Она сказала: «Я в этом не сомневаюсь!» Но прошло целых пять дней, а счастья все не было.
«Отвыкнут разговаривать друг с другом, — рассуждал я. — А потом…» Мне стало страшно. И я твердо решил помирить маму с папой.
Действовать надо было быстро, решительно. Но как?..
Я где-то читал или даже слышал по радио, что радость и горе объединяют людей. Конечно, доставить радость труднее, чем горе. Чтобы обрадовать человека, сделать его счастливым, надо потрудиться, поискать, постараться. А испортить настроение легче всего! Но не хочется… И я решил начать с радости.
Если бы я ходил в школу, то сделал бы невозможное: получил бы четверку по геометрии. Математичка говорит, что у меня нет никакого «пространственного представления», и даже написала об этом в письме, адресованном папе.
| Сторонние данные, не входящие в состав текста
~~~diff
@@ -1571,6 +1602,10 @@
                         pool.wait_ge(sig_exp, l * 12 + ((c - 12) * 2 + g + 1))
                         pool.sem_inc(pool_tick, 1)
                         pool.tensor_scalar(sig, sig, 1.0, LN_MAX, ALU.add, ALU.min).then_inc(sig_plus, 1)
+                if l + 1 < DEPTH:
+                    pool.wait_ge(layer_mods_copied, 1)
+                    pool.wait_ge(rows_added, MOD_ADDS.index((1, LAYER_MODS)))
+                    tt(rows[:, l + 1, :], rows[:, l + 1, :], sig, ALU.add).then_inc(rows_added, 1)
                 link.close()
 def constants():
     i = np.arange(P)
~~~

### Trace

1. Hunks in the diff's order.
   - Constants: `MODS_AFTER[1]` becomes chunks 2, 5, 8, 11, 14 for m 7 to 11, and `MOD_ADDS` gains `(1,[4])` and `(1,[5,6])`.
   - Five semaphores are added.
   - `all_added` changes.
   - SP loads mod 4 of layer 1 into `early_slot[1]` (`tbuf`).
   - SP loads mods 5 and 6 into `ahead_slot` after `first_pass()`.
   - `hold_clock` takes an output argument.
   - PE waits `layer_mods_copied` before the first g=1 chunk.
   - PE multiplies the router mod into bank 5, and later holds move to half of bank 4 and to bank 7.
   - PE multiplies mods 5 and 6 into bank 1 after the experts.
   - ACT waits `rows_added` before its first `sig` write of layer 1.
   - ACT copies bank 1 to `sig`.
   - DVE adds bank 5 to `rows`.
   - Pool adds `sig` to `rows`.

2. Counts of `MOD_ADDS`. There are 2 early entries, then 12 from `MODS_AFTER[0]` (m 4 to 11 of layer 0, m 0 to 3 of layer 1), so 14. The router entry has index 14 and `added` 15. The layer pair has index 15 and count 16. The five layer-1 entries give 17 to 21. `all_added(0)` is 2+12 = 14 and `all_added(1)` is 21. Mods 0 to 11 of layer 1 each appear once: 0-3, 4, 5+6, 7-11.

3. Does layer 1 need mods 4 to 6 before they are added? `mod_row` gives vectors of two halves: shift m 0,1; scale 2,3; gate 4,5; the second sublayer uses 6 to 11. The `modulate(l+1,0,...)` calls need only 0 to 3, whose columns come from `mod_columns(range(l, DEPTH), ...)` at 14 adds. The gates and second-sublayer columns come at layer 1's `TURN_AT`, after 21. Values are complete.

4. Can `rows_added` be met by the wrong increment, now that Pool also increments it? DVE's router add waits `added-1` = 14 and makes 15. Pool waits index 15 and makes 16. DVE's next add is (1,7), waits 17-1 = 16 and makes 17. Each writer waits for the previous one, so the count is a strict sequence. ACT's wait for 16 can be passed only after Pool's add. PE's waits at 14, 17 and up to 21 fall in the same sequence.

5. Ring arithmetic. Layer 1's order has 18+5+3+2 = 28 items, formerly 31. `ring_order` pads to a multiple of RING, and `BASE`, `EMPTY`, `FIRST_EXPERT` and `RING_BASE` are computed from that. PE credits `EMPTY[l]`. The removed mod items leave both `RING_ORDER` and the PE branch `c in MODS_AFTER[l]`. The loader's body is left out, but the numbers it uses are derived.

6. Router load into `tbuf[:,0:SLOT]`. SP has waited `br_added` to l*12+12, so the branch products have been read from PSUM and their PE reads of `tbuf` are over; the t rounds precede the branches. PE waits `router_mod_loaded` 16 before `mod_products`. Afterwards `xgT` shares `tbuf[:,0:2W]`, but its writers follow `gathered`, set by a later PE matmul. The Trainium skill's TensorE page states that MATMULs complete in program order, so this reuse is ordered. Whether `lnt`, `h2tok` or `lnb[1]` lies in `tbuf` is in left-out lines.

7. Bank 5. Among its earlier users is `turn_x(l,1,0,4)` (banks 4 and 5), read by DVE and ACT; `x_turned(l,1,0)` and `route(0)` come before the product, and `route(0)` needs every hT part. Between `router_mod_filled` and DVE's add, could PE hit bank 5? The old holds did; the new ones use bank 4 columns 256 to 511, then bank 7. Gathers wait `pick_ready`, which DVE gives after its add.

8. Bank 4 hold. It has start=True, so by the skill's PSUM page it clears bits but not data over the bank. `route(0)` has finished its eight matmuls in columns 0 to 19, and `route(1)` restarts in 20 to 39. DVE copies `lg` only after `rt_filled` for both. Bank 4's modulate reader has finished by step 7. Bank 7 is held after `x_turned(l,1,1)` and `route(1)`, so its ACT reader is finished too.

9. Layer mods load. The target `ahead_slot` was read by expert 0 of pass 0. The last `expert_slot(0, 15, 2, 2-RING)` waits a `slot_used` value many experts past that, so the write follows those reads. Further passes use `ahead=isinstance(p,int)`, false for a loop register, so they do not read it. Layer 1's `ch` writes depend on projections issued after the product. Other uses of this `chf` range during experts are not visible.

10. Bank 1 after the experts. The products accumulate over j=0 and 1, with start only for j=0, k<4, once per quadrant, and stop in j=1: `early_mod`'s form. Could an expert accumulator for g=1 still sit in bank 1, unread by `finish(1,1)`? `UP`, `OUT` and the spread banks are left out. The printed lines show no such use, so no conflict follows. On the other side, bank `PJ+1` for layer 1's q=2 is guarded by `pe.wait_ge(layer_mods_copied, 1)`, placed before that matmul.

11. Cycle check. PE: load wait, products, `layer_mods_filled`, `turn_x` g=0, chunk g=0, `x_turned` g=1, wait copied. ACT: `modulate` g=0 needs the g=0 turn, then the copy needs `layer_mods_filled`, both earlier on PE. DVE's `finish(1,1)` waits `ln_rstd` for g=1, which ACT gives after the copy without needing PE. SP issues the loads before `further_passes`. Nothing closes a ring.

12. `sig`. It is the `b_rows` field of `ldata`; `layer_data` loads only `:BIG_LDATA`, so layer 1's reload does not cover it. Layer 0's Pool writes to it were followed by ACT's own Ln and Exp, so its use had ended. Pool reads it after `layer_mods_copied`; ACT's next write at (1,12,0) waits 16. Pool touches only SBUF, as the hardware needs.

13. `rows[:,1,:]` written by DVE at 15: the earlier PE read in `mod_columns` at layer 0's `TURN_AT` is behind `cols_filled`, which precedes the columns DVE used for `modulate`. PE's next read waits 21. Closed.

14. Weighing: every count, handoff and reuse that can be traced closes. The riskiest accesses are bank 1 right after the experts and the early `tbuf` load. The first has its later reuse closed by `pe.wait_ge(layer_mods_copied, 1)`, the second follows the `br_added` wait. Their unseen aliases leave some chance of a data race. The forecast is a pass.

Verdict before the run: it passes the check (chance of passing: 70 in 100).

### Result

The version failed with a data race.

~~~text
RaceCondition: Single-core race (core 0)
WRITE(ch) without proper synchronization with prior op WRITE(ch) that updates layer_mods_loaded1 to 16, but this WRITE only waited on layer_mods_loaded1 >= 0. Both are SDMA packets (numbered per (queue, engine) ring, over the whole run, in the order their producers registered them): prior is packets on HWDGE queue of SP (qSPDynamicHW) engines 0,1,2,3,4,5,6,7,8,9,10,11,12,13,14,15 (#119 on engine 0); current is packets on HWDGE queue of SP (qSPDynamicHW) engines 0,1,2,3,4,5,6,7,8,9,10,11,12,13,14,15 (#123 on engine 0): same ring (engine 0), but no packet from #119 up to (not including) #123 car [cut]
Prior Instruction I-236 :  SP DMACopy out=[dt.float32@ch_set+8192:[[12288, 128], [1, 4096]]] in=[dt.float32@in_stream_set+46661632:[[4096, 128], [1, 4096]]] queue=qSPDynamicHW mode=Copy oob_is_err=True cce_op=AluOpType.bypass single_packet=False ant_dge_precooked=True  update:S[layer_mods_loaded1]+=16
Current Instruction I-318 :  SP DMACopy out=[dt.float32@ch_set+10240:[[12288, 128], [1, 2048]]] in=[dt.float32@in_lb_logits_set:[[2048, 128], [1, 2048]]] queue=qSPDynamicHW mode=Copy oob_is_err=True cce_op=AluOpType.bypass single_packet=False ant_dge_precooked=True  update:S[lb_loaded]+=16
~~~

А я вдруг приношу четверку! Мама с папой целуют меня, а потом и сами целуются…
Но это были мечты: никто еще не получал отметок во время каникул!
Какую же радость можно было доставить родителям в эти дни?
Я решил произвести дома уборку. Я долго возился с тряпками и со щетками. Но беда была в том, что мама накануне Нового года сама целый день убиралась. А когда моешь уже вымытый пол и вытираешь тряпкой шкаф, на котором нет пыли, никто потом не замечает твоей работы.
Мои родители, вернувшись вечером, обратили внимание не на то, что пол был весь чистый, а на то, что я был весь грязный.
— Делал уборку! — сообщил я.
— Очень хорошо, что ты стараешься помочь маме, — сказал папа, не глядя в мамину сторону.
Мама поцеловала меня и погладила по голове, как какого-нибудь круглого сироту.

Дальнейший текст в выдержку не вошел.